A ciência descreve a realidade exclusivamente com conceitos universais. Qualquer medição, por exemplo, é baseada em universais. A ética prescreve (ou tenta prescrever) condutas universais a serem seguidas. A injunção “Não inicie a força contra os homens” lida estritamente com conceitos universais, embora deva ser aplicada a toda situação particular. Se os universais da ciência e da ética lidam com meras invenções arbitrárias de nossas mentes, sem fundamento na realidade extramental, então como confiar neles?

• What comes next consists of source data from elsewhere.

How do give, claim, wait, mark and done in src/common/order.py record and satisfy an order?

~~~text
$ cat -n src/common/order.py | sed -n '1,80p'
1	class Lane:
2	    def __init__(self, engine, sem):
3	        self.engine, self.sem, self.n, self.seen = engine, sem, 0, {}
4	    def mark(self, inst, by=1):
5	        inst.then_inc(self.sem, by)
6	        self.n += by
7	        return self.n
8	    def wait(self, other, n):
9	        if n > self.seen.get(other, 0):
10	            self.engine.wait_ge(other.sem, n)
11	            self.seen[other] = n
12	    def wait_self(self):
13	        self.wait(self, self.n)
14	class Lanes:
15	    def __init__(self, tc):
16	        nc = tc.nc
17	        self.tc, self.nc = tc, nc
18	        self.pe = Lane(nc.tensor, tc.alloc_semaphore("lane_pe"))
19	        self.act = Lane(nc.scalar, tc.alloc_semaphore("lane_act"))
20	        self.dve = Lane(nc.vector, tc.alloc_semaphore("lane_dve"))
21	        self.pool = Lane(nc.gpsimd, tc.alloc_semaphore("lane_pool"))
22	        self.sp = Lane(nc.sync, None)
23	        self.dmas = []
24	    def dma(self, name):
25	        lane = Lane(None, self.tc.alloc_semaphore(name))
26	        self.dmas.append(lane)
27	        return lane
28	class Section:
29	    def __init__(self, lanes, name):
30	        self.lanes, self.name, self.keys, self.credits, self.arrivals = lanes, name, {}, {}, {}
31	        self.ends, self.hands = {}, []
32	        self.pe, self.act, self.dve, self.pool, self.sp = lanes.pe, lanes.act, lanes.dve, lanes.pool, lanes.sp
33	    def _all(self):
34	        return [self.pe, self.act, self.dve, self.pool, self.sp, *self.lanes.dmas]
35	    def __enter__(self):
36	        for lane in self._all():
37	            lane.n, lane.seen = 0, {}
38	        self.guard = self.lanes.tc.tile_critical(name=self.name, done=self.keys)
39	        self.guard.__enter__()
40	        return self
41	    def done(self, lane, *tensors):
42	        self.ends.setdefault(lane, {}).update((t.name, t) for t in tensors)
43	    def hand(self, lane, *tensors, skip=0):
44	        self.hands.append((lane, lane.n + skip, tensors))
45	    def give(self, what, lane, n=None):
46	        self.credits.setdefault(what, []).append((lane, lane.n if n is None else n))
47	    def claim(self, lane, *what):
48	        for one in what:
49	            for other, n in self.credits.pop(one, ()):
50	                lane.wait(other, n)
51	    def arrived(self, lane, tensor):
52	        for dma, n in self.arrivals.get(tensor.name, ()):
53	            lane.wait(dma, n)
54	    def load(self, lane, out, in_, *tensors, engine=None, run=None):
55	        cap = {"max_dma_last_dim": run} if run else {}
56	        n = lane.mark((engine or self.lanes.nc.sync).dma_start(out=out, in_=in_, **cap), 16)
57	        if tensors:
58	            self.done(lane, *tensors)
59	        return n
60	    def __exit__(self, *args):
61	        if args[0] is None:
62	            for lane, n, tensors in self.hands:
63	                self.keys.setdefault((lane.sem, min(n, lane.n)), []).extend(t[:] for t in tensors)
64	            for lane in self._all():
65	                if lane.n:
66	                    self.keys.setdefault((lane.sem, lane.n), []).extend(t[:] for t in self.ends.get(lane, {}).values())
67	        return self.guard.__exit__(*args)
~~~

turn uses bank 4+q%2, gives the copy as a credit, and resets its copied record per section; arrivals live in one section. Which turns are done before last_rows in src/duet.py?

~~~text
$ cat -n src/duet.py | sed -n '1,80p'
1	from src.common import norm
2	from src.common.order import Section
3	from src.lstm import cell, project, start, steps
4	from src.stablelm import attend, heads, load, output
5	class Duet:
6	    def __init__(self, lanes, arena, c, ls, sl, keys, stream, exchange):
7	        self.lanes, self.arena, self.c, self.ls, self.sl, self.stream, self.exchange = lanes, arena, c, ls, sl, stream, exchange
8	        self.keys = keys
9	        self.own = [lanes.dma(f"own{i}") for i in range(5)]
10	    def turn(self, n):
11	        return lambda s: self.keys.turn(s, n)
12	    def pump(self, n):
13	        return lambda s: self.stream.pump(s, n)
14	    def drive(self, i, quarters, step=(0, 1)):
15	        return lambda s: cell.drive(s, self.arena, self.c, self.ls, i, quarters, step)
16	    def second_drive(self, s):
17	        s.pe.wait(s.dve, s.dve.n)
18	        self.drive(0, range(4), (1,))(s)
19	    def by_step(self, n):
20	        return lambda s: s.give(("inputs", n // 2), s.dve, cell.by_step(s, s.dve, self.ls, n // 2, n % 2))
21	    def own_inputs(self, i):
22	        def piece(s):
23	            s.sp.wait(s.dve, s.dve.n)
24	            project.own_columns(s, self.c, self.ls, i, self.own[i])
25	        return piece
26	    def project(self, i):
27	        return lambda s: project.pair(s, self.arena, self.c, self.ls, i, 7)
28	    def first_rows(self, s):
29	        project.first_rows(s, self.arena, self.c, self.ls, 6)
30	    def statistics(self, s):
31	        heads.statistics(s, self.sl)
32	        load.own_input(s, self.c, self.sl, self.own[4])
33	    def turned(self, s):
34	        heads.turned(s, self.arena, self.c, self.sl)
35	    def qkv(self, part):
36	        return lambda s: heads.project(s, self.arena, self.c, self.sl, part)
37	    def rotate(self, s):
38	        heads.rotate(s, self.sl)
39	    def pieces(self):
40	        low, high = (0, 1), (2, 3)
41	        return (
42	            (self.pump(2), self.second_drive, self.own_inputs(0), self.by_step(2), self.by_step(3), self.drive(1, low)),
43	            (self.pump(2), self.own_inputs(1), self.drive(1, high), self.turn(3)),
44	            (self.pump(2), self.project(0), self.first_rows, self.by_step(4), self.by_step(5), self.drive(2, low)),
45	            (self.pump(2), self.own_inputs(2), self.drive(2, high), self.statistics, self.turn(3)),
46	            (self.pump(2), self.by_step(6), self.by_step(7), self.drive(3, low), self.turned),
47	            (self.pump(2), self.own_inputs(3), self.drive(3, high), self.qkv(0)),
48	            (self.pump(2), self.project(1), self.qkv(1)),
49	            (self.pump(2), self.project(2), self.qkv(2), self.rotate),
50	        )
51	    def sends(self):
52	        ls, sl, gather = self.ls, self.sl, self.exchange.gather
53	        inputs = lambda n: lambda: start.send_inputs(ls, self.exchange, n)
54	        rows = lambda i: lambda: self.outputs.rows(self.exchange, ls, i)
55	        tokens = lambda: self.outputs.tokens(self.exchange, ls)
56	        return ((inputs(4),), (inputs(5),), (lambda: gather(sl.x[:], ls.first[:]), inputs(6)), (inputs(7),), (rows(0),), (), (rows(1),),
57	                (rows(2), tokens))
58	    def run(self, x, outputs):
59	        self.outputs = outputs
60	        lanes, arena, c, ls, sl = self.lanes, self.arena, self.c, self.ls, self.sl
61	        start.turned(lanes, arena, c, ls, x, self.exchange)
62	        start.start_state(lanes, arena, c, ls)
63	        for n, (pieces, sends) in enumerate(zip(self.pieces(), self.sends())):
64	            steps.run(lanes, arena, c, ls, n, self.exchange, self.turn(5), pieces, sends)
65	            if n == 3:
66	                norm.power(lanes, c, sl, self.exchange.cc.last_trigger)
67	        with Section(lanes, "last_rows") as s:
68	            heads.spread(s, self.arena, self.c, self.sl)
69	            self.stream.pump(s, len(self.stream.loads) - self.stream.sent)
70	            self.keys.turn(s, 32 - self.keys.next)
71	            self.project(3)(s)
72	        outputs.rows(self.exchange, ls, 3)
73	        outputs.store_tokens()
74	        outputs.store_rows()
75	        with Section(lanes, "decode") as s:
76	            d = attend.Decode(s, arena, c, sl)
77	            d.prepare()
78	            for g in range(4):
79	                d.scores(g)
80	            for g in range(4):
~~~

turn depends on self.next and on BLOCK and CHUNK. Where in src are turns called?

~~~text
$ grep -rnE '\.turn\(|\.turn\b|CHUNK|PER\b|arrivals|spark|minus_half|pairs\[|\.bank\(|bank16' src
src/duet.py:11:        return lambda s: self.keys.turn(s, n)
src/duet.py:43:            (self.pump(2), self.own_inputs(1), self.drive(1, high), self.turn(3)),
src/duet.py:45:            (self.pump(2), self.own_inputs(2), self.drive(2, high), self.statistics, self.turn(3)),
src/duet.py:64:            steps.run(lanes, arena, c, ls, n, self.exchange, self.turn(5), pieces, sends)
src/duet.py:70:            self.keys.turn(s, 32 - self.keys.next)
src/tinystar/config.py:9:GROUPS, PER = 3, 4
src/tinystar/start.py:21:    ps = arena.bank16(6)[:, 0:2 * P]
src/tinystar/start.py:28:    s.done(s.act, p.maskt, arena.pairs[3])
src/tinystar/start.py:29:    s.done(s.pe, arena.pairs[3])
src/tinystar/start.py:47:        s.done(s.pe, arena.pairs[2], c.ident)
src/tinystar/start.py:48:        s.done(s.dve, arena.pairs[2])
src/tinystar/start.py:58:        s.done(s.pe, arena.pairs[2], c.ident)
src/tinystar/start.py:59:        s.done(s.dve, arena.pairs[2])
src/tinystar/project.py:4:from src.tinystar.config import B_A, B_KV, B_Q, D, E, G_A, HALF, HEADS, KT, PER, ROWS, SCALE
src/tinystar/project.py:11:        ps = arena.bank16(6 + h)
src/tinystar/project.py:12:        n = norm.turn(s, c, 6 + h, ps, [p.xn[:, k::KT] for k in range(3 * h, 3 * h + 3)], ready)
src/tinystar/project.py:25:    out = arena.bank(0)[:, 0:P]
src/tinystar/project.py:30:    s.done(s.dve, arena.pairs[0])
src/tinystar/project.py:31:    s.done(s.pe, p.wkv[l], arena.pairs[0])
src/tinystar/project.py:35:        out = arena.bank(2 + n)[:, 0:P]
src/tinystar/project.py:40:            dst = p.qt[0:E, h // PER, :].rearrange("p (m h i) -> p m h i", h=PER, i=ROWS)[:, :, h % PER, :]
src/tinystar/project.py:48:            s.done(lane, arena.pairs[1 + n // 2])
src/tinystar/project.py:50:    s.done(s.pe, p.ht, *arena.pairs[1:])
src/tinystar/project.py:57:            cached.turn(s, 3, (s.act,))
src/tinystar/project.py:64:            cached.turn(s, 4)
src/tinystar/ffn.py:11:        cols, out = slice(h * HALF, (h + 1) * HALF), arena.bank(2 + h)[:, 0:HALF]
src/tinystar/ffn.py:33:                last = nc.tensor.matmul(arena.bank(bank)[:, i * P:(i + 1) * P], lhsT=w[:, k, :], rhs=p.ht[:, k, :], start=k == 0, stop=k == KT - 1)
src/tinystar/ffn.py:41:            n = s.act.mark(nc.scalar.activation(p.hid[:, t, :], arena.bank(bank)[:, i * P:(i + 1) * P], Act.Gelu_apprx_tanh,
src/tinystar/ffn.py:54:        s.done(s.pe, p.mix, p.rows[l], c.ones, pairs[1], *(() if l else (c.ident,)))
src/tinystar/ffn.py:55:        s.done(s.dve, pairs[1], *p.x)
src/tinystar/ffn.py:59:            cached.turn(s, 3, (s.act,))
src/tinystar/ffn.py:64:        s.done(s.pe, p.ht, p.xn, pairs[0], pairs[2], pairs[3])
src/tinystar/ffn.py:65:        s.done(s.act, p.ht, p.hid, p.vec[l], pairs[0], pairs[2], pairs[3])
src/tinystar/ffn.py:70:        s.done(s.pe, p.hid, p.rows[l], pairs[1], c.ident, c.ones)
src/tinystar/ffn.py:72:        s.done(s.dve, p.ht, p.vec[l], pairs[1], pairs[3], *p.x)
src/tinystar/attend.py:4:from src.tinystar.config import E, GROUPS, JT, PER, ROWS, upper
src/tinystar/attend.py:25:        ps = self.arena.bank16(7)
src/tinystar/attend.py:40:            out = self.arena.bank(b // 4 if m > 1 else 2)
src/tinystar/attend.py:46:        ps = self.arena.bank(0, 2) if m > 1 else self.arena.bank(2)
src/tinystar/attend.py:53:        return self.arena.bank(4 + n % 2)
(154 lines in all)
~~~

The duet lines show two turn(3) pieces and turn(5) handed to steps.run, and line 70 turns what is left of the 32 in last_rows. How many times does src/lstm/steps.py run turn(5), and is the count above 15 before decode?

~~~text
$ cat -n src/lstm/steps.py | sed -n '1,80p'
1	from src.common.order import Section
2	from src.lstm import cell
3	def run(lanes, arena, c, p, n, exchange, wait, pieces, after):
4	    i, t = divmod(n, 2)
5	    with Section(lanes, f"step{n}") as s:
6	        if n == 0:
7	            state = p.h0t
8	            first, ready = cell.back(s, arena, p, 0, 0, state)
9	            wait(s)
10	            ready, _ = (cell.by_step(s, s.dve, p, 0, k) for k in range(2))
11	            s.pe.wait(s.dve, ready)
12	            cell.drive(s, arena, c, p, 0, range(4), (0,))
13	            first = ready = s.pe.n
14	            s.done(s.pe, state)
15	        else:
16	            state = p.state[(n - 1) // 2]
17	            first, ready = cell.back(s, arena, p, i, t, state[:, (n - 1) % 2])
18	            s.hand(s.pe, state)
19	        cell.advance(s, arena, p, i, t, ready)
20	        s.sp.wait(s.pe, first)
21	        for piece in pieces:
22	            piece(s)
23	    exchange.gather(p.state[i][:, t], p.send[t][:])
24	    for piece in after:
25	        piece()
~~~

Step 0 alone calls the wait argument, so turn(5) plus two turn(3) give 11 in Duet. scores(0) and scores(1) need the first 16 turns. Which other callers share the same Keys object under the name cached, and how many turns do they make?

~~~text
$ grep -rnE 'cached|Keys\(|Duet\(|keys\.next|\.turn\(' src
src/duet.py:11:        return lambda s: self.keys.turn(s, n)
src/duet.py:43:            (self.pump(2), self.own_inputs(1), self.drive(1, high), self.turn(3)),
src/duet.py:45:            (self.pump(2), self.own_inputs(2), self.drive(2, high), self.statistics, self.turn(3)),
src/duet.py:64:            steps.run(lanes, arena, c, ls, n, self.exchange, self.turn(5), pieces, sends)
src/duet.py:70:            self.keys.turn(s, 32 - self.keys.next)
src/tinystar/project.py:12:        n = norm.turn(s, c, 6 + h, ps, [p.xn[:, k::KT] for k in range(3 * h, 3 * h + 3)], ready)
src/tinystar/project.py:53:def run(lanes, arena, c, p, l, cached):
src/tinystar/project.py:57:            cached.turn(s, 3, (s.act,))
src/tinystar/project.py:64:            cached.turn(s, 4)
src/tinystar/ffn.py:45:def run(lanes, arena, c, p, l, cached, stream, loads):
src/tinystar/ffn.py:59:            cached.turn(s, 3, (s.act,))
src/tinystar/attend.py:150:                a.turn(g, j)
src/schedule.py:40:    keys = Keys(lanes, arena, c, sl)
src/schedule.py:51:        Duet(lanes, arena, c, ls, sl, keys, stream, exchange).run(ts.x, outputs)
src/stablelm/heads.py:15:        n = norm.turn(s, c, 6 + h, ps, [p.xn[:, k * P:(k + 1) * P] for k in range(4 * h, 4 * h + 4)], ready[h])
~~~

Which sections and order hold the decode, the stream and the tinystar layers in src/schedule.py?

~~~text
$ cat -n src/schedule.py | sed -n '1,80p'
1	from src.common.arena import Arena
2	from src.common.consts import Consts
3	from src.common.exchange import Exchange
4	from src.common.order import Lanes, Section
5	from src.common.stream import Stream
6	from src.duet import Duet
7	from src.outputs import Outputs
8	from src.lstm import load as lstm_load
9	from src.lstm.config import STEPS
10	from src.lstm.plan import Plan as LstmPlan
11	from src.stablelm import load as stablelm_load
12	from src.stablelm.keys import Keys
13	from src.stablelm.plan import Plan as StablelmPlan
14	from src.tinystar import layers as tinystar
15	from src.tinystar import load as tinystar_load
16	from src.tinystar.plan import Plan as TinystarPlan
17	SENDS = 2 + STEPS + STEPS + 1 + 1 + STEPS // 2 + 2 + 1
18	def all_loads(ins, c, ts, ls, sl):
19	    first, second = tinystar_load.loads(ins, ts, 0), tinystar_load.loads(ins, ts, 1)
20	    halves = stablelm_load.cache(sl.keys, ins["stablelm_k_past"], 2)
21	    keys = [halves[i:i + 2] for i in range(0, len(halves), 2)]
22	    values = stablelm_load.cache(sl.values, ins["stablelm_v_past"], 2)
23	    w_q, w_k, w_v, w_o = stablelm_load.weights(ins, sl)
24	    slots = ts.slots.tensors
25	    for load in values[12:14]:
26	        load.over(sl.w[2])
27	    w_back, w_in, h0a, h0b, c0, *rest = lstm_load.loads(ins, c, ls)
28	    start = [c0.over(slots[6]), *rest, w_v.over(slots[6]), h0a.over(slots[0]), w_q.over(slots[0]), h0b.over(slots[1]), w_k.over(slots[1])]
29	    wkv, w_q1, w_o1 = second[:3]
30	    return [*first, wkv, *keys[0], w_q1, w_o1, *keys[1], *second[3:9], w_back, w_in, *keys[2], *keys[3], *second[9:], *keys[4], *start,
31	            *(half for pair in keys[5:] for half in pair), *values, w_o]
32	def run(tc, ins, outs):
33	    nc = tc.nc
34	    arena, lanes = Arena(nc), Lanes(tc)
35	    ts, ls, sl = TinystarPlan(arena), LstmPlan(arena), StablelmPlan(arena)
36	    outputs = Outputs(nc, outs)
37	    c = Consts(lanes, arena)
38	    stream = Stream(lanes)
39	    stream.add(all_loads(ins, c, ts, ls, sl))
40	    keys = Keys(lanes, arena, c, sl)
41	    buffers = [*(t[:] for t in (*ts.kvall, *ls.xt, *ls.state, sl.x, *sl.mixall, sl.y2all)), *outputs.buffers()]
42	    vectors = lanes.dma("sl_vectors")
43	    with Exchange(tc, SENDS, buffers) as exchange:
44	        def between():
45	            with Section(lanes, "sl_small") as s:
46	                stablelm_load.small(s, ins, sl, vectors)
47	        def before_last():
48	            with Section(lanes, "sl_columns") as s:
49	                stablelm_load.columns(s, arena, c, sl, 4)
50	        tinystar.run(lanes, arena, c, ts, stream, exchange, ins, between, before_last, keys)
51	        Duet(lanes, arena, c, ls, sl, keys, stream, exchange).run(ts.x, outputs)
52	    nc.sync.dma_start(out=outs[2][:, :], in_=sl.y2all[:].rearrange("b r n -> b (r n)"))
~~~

Mas, esqueça por um momento essas questões “chatas” de ciência e ética. Quando você encontra alguém nas ruas e lhe diz seu nome, você está na verdade falando como um daqueles guerreiros da “Ilíada” que apresentam toda a sua linhagem antes da luta. Quando você diz seu nome, está reconhecendo uma linhagem que remonta a milhares de anos até seus antepassados migrando para sua terra natal, uma linhagem que remonta a milhões de anos até seus precursores quase macacos habitando as copas das árvores, uma linhagem que remonta a bilhões de anos até o primeiro ser que poderia se chamar de ser vivo!

Quando você diz seu nome, você está contando com um número infinito de universais para ser compreendido. Você não acha que deveria ao menos saber o que eles são?